- _Assigned task_:
Return each line of the listing that contains the string "factors".

- _Exercise input_:
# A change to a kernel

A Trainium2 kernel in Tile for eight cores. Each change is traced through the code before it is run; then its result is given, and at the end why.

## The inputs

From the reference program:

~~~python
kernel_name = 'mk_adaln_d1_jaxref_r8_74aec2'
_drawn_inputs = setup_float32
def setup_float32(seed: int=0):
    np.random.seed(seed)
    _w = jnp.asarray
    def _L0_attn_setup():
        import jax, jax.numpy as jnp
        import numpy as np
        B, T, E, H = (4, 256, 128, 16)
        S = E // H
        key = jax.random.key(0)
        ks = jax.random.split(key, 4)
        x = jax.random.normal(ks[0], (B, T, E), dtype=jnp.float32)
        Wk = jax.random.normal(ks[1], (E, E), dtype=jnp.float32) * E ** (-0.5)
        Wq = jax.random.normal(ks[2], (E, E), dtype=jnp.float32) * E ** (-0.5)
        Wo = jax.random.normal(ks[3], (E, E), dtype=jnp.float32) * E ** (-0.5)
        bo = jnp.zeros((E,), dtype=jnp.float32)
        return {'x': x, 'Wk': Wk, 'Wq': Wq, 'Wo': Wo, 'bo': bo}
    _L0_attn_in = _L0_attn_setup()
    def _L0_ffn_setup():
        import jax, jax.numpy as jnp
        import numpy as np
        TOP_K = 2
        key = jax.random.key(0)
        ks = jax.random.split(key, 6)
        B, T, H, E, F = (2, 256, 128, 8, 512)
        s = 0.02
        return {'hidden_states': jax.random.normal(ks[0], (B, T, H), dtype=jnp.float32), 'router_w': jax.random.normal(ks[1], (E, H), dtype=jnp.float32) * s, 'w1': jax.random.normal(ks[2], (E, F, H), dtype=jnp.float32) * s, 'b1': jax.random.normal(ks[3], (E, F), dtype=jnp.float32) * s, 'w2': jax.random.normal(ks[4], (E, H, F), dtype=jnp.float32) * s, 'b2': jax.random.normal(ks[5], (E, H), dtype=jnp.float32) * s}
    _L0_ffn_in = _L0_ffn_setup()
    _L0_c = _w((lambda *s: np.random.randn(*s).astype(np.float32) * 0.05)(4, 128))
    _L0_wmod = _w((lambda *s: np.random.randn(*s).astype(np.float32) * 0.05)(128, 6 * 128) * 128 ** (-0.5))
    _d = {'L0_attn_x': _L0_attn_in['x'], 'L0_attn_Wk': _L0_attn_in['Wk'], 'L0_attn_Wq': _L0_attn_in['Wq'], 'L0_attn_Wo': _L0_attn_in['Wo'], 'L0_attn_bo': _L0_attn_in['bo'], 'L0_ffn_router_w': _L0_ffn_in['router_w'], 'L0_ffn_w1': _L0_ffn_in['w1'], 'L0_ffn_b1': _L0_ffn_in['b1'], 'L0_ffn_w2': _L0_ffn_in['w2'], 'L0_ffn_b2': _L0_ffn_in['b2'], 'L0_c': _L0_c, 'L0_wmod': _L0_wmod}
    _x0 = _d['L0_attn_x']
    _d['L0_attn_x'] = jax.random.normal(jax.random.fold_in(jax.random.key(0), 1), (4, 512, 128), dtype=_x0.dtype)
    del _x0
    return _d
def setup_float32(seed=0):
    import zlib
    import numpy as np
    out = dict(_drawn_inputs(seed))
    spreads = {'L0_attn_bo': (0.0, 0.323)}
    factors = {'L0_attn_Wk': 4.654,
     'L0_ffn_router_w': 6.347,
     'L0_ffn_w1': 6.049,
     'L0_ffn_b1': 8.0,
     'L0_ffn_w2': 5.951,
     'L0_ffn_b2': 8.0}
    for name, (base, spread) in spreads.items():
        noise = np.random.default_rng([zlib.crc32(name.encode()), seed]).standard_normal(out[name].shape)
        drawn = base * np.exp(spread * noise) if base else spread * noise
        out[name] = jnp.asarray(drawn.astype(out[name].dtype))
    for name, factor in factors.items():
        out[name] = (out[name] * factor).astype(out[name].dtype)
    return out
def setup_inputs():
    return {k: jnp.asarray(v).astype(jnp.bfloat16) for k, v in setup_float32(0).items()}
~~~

- _Task result_:
    factors = {'L0_attn_Wk': 4.654,
    for name, factor in factors.items():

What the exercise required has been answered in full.